===== DATA IN THIS EXERCISE =====
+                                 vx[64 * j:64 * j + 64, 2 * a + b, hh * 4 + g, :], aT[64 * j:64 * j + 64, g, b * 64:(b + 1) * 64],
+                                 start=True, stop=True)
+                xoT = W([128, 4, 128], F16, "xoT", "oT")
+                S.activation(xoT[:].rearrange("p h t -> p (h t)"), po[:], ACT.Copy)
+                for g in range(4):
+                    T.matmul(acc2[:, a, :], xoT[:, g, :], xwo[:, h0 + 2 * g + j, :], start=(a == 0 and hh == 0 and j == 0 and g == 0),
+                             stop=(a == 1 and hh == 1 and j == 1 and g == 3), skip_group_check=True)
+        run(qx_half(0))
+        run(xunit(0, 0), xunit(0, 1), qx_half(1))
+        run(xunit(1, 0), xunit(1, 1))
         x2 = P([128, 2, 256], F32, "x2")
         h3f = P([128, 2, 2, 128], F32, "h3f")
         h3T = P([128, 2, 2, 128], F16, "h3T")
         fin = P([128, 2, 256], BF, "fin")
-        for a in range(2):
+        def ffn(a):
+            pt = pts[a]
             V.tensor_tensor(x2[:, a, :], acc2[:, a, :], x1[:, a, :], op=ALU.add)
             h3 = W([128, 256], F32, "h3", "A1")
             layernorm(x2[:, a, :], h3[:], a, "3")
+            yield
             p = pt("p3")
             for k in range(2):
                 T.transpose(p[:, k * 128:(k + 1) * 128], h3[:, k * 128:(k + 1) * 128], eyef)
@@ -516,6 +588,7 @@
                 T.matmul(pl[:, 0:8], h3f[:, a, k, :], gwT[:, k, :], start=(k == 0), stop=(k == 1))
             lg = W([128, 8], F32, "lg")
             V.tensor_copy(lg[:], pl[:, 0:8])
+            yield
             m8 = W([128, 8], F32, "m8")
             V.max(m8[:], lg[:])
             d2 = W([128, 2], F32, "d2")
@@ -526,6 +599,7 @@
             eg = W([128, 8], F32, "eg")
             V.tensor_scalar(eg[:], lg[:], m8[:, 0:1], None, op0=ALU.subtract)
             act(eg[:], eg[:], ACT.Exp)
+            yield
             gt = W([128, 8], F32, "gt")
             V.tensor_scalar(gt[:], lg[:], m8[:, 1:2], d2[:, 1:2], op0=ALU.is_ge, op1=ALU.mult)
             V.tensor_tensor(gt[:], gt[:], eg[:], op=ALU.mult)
=====
REQUIREMENT
Say how many lines in the entries contain the string "stop", and leave out everything else.

WRITTEN SOLUTION
3